Fresh produce safety is a complex subject. In general, fresh produce safety is related to microbial and chemical contaminations and the levels of contaminations depend on the environmental factors such as soil, water, cultural practices (i.e. hydroponic, field grown, protected agriculture), handling and processing as well as others. Types and edible parts of fresh produce can also impact food safety. To further complicate the issue, different regions of the world may not perceive produce safety issue in the same maners due to lack of data and resources. In a more developed regions of the world such as the European Union, and U.S.A. where epedimiological data is well developed and tracking of food safety data is more advanced, the food safety standards, requirements, and regulations tend to be more structured, but may not be uniform. For example, tn the U.S.A. illnesses related to fresh produce are well documented and theirefore produce safety is considered one of the significant public health issues.
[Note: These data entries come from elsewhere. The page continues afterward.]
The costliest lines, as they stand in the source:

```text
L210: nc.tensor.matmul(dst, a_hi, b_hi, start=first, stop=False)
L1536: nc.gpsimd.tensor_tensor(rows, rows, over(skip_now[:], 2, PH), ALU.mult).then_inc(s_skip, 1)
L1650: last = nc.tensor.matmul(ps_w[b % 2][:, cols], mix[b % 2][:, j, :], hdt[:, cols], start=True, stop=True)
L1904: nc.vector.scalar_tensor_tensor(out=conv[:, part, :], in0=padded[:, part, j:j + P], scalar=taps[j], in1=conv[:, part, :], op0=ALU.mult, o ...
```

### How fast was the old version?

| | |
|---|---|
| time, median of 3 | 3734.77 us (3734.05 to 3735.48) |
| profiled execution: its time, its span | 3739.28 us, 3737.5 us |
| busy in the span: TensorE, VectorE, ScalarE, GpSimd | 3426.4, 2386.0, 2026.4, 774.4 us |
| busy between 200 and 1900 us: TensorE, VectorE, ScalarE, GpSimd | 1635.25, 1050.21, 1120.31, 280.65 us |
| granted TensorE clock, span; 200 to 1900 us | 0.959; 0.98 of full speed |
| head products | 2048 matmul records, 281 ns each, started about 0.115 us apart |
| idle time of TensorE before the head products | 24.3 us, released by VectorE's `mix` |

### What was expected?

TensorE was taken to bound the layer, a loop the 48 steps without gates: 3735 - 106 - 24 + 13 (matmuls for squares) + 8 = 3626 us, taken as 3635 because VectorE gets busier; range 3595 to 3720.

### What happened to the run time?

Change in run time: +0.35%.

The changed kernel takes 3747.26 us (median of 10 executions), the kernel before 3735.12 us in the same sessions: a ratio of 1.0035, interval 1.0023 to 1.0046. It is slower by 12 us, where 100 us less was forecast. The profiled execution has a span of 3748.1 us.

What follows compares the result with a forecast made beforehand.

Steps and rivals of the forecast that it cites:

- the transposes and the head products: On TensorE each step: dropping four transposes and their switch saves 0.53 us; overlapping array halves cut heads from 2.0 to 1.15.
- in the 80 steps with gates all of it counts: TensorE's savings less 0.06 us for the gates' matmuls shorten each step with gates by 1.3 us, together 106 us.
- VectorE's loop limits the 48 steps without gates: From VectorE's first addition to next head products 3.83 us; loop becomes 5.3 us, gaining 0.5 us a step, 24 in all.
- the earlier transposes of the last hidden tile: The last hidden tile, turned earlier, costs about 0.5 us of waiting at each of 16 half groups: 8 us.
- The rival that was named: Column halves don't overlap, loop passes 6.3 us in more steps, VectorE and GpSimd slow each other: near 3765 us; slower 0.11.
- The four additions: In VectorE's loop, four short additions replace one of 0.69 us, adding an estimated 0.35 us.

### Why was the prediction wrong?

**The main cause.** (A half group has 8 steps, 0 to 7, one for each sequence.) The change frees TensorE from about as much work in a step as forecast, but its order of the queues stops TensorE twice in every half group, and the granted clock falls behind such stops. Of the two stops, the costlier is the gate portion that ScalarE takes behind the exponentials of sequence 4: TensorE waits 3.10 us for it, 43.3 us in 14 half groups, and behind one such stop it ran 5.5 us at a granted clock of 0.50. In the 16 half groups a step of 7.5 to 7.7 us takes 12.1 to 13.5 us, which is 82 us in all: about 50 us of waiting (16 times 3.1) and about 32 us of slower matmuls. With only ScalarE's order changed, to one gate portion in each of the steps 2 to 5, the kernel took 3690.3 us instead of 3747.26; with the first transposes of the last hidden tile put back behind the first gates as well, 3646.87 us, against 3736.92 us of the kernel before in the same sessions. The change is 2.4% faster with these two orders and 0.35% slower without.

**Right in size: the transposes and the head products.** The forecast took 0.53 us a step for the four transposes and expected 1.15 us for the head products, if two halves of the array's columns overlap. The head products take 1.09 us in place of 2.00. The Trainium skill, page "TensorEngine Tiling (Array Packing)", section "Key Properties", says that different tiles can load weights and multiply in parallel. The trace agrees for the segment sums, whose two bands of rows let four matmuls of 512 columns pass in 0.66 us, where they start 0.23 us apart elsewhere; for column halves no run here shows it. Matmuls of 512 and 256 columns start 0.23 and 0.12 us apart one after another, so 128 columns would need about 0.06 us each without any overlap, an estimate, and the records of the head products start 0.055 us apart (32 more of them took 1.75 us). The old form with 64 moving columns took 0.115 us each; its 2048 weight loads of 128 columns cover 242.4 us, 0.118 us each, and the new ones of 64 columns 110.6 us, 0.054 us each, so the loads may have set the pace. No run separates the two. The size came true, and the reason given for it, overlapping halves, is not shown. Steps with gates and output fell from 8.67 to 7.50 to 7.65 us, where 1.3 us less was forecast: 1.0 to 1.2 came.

The majority of fresh produce related illnesses in the US are due to microbial contamination; this result in highten fresh produce safety standard from production to consumption. In EU, fresh produce safety is part of the integrateted plant program include many issues such as GMO, fresh produce safety and climate changes. In the rest of the world such as Asia and Africa, the situation may be different. In lights of global marketing and suply chain, it is scientifically important to explore many facets of fresh produce safety in order to address such complex issues globally.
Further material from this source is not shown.